In the 20th century, Henry Miller located part of the action in Le Havre in his masterpiece Tropic of Cancer, published in 1934. Bouville was the commune where the writer lived who wrote his diary in La Nausée (The Nausea) (1938) by Jean-Paul Sartre who was inspired by Le Havre city where he wrote his first novel. There are also the testimonies of Raymond Queneau (1903–1976), born in Le Havre, the city served as a framework for his novel Un rude hiver (A harsh winter) (1939). The plot of Une maison soufflée aux vents (A house blown to the winds) by Émile Danoën, winner of the Popular Novel Prize in 1951, and its sequel Idylle dans un quartier muré (Idyll in a walled neighbourhood) were located in Le Havre during the Second World War. Under the name Port de Brume Le Havre is the setting for three other novels by this author: Cerfs-volants (Kites), L'Aventure de Noël (The Adventure at Christmas), and La Queue à la pègre (Queue to the underworld). Michel Leiris wrote De la littérature considérée comme une tauromachie (Of literature considered like a bullfight) in December 1945.

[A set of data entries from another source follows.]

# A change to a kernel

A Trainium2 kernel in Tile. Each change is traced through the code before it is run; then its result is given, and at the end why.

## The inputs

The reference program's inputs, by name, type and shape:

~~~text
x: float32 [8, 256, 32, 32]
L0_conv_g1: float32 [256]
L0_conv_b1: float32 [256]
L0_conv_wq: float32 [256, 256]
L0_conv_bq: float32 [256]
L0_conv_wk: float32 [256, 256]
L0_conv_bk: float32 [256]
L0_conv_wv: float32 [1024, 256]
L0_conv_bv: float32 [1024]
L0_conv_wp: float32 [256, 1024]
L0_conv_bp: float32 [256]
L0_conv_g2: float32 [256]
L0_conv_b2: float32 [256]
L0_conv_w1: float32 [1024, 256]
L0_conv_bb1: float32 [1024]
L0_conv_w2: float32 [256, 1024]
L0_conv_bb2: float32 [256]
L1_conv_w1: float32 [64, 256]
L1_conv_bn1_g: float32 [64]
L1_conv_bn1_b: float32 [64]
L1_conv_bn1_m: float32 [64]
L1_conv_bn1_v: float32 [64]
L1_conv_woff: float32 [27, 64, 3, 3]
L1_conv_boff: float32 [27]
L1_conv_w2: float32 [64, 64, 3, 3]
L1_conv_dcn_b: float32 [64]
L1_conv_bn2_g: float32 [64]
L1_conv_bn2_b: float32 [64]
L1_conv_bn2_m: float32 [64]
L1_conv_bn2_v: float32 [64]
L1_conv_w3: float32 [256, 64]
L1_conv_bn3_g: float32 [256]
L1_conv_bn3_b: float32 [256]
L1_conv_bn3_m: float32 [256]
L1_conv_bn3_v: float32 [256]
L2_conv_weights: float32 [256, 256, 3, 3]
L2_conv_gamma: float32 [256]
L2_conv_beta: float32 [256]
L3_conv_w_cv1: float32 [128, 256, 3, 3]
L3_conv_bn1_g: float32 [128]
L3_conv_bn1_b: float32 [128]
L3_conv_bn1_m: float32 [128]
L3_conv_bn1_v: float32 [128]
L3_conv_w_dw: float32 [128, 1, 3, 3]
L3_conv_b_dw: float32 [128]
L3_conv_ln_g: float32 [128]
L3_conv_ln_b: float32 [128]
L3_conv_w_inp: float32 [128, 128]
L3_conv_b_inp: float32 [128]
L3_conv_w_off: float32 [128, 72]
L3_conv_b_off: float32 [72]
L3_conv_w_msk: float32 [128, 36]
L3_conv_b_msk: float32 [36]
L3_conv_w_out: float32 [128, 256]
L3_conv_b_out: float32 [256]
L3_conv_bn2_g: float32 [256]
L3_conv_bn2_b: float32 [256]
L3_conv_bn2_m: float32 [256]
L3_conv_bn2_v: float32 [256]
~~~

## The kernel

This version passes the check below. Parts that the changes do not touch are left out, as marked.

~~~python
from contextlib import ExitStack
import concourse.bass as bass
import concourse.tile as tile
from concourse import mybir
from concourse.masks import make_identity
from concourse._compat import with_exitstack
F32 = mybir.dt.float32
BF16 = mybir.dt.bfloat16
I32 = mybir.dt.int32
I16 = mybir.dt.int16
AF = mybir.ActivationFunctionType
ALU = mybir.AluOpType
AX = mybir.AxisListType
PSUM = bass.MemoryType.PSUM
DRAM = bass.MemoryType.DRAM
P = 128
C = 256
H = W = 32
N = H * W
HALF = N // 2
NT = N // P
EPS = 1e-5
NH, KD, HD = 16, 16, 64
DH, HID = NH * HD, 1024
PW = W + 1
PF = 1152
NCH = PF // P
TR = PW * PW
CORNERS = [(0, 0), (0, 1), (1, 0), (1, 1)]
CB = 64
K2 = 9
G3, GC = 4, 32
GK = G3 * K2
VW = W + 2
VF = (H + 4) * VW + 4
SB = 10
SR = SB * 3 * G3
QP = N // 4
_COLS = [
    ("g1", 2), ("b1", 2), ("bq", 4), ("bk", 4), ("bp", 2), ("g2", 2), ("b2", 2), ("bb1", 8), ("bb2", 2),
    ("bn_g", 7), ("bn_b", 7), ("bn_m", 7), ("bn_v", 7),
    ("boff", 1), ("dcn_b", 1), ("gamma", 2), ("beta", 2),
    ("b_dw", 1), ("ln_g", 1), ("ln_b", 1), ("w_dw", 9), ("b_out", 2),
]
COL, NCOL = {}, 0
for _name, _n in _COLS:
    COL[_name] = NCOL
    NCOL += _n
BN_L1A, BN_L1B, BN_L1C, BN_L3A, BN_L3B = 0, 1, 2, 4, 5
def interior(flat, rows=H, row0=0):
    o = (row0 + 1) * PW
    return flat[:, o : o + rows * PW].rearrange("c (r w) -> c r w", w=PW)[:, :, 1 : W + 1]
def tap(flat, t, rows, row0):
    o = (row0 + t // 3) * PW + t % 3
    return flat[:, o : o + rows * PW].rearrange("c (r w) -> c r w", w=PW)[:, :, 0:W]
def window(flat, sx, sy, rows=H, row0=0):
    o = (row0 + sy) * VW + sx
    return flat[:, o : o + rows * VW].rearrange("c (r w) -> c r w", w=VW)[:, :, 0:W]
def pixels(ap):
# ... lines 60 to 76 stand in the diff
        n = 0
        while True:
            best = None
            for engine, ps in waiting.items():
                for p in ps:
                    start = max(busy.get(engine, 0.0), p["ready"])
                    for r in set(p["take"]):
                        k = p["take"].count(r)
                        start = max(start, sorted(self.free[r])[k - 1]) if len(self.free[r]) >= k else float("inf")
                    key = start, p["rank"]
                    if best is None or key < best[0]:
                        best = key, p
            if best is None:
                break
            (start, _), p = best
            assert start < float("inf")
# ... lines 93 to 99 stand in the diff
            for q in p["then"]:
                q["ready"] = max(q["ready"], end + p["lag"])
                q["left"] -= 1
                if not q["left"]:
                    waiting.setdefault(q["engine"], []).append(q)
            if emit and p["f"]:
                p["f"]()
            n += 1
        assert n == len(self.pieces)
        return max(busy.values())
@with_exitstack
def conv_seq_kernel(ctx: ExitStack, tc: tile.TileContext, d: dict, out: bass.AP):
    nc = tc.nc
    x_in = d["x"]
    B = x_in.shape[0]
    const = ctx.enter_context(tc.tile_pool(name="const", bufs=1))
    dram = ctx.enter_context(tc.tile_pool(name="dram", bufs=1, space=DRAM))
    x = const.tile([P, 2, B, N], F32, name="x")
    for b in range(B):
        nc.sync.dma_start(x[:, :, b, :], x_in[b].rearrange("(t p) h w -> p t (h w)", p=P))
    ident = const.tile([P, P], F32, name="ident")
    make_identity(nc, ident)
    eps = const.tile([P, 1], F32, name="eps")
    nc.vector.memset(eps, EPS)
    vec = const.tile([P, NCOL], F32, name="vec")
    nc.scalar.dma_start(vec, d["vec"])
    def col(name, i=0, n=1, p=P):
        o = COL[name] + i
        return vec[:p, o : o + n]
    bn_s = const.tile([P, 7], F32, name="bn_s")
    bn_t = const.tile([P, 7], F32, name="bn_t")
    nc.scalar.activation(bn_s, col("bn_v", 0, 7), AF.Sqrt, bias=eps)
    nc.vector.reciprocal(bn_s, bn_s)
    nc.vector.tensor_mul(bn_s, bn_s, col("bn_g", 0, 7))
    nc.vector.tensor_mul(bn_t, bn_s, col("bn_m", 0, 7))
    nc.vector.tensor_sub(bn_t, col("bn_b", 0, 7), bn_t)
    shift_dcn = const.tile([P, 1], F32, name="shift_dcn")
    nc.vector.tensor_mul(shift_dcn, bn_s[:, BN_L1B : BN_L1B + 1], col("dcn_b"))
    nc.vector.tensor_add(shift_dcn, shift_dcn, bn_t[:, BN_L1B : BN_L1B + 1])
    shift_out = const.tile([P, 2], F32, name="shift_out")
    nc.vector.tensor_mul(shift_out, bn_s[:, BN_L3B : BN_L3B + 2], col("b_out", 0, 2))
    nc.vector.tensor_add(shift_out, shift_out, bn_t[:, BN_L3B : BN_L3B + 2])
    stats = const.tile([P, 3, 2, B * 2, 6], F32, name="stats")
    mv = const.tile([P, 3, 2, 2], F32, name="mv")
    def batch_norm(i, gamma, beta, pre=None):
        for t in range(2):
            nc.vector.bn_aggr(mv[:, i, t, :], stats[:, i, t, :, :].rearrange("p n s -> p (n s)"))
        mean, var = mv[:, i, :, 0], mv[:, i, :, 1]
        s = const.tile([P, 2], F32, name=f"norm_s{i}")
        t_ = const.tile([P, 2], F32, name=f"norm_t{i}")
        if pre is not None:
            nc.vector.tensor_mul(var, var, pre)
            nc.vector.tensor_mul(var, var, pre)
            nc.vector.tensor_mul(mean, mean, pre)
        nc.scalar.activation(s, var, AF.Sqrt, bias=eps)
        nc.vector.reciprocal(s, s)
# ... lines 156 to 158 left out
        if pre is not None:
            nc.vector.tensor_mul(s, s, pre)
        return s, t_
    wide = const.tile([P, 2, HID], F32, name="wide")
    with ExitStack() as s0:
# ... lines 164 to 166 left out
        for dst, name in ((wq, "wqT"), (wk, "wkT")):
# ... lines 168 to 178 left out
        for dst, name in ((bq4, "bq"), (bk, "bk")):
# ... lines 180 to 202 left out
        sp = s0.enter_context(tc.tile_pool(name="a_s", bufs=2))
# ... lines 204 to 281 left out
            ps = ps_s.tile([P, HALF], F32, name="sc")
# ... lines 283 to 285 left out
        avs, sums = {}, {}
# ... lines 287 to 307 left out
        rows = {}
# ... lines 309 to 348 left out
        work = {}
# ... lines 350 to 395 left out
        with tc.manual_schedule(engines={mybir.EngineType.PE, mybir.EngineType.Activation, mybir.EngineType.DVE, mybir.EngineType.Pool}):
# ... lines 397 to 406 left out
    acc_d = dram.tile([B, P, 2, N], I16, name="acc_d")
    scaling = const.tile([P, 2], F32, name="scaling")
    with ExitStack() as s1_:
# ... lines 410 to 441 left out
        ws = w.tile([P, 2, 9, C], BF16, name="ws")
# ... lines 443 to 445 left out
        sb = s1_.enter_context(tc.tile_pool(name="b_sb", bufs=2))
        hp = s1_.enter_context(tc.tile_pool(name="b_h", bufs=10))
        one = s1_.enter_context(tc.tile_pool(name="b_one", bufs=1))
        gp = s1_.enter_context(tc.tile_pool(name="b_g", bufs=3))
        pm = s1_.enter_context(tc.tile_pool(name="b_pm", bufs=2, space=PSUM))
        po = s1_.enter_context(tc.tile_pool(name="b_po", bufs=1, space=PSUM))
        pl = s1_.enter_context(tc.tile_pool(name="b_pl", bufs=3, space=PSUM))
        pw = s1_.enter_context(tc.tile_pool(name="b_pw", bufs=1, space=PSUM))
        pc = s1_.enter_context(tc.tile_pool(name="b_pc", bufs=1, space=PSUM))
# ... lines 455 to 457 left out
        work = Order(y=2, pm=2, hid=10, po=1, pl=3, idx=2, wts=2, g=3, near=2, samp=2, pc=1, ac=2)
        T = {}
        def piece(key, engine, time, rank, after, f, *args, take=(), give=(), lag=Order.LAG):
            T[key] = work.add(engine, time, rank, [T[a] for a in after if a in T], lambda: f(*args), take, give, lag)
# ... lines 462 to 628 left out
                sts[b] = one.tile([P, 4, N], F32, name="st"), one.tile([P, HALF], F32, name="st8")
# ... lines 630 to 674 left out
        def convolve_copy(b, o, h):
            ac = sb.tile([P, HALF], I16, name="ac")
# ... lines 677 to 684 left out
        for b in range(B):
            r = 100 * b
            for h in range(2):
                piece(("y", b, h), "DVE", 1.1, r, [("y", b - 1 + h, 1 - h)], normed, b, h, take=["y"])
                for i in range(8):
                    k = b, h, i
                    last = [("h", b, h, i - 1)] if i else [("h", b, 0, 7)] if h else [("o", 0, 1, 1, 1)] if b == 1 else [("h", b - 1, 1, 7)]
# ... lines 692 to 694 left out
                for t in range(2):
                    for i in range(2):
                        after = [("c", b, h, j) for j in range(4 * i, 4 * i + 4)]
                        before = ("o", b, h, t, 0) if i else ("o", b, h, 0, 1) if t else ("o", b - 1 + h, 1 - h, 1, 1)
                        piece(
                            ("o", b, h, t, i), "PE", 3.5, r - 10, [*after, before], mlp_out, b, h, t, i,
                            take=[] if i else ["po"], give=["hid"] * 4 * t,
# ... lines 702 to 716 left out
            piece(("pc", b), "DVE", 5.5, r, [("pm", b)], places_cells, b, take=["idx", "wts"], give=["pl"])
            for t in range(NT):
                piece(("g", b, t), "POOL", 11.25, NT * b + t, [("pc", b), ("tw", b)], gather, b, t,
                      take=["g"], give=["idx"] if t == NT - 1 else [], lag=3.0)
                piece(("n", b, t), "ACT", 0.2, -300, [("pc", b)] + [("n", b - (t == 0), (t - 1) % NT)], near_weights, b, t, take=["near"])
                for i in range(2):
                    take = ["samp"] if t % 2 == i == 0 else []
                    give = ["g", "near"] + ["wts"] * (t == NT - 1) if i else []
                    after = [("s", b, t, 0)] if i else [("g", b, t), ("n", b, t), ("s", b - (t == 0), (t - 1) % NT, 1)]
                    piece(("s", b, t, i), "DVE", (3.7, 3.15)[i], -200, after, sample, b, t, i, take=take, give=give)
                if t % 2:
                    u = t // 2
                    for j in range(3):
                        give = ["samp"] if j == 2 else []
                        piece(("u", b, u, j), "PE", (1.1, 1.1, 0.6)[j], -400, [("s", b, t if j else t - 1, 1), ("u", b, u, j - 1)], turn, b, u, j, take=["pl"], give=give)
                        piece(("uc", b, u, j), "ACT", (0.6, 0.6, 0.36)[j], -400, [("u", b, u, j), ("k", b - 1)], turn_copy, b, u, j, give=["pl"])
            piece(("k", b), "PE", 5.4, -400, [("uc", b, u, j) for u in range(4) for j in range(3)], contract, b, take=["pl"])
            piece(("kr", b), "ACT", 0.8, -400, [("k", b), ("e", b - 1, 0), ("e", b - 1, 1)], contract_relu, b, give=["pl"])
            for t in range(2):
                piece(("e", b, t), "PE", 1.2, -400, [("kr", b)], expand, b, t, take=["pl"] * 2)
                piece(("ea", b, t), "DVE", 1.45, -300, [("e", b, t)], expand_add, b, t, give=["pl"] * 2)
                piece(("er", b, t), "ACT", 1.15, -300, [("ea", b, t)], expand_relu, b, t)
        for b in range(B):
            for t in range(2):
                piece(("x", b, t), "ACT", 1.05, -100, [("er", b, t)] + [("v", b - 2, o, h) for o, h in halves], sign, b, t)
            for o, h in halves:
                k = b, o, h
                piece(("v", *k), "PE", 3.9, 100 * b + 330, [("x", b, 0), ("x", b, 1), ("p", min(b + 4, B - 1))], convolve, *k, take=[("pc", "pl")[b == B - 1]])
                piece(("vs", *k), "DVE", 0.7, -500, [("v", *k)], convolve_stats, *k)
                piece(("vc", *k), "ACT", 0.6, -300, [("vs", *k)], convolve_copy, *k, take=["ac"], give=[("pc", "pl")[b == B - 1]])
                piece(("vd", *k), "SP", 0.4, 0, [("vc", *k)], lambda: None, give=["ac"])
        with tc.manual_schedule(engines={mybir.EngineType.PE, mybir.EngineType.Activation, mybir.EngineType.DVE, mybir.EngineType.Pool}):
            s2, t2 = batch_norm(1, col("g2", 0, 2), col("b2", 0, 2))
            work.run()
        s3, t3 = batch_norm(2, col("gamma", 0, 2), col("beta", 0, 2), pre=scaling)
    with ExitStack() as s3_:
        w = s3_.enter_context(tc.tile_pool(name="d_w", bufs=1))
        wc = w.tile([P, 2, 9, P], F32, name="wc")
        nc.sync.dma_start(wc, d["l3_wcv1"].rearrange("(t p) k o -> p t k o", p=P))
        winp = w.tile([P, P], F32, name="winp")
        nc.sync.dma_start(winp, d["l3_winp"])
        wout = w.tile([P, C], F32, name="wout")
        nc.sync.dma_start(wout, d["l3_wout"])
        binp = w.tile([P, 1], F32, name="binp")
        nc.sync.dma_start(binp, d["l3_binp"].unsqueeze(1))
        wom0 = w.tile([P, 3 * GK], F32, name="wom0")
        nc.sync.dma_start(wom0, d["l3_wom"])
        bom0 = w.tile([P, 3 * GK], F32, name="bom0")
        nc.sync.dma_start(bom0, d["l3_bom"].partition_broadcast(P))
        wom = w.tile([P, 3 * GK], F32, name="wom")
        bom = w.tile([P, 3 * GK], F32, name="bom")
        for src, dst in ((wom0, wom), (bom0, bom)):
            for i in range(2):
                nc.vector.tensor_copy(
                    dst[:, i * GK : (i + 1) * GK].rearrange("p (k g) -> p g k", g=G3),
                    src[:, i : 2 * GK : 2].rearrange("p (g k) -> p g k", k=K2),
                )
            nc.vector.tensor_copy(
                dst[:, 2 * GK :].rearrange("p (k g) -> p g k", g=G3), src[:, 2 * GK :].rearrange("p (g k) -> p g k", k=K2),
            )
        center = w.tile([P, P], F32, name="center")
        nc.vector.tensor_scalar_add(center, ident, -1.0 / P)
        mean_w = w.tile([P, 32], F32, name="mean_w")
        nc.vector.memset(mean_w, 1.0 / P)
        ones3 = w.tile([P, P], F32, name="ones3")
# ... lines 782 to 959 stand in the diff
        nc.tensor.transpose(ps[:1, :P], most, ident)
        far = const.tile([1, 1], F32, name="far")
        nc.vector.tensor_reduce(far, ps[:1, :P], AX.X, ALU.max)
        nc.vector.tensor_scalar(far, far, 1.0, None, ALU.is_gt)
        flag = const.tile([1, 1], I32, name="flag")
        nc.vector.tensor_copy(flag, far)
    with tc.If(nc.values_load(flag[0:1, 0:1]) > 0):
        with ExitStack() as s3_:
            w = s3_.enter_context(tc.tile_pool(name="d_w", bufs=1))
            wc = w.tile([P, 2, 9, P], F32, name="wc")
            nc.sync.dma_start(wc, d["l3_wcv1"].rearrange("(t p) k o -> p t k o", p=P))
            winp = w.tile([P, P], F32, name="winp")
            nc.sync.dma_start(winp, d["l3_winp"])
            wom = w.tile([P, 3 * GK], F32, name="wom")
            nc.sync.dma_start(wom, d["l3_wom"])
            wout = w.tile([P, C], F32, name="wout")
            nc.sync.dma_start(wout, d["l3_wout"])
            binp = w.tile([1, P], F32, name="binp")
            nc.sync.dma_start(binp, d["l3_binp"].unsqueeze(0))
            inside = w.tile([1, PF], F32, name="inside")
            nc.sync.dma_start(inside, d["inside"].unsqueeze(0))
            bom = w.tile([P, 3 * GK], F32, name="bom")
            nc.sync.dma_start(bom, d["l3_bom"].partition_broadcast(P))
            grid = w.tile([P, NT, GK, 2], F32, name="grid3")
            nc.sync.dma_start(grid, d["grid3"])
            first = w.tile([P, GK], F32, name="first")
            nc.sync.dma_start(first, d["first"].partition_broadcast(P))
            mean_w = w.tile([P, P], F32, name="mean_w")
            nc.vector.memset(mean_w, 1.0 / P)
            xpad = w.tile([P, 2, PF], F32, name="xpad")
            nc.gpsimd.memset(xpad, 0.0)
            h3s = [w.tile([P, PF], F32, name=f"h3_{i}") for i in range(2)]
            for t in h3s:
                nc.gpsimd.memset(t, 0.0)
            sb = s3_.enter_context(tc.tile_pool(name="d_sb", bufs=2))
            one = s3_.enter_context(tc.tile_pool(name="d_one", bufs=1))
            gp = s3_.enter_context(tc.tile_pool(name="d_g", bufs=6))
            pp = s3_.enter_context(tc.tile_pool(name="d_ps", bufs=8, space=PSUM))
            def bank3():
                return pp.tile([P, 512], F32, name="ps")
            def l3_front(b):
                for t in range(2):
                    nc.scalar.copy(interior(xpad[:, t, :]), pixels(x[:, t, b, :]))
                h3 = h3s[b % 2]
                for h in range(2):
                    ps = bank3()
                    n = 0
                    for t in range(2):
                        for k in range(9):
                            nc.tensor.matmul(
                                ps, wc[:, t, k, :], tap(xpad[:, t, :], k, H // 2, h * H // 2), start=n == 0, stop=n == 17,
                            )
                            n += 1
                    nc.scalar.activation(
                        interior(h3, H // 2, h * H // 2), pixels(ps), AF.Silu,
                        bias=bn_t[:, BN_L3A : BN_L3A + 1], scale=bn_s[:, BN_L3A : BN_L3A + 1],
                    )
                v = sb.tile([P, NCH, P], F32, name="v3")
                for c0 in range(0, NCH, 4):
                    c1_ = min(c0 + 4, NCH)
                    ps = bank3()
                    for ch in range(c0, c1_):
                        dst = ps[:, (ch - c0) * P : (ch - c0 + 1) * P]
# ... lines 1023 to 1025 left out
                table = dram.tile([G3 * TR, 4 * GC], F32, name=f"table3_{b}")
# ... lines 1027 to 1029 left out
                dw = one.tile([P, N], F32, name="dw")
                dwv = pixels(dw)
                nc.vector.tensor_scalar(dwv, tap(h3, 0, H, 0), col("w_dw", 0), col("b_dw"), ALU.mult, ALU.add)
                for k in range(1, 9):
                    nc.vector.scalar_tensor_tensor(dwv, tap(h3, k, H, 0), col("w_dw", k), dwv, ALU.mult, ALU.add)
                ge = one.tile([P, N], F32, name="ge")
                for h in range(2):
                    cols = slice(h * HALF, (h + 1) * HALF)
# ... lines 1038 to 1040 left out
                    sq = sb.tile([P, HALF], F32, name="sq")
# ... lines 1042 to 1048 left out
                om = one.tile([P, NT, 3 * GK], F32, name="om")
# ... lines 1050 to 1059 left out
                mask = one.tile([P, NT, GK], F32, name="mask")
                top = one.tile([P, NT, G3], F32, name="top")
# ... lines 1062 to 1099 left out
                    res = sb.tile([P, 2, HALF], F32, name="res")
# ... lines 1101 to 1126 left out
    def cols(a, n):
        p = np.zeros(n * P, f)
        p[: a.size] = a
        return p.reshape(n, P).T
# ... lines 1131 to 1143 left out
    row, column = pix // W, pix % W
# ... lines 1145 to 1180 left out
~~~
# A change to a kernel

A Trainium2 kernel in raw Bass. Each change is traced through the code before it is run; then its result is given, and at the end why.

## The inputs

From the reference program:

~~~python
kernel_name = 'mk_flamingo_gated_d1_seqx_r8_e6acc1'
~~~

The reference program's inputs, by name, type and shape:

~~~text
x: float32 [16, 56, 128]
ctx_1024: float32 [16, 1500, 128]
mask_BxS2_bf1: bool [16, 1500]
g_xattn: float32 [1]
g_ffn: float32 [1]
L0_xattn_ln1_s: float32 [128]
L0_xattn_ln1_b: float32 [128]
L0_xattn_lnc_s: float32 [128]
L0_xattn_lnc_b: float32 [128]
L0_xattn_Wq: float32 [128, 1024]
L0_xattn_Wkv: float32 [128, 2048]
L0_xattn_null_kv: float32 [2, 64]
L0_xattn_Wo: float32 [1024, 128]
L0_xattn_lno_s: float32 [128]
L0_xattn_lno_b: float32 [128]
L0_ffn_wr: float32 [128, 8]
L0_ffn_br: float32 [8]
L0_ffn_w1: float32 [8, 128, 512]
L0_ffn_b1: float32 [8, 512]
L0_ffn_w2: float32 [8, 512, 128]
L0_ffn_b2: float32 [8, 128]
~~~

Diana Gabaldon set the second novel in her Outlander series, Dragonfly in Amber (1992), partly in Le Havre.

Two mystery novels take place in Le Havre: Le Bilan Maletras (The Maletras Balance) by Georges Simenon and Le Crime de Rouletabille (Crime at the Roulette table) by Gaston Leroux. In Rouge Brésil (Red Brazil), winner of the Goncourt Prize in 2001, Jean-Christophe Rufin describes Le Havre in the 16th century as the port of departure of French expeditions to the New World: the hero Villegagnon leaves of the port to conquer new lands for the French crown which become Brazil. Martine–Marie Muller tells the saga of a clan of Stevedores from Le Havre in the 1950s to the 1970s in Quai des Amériques (Quay of the Americas).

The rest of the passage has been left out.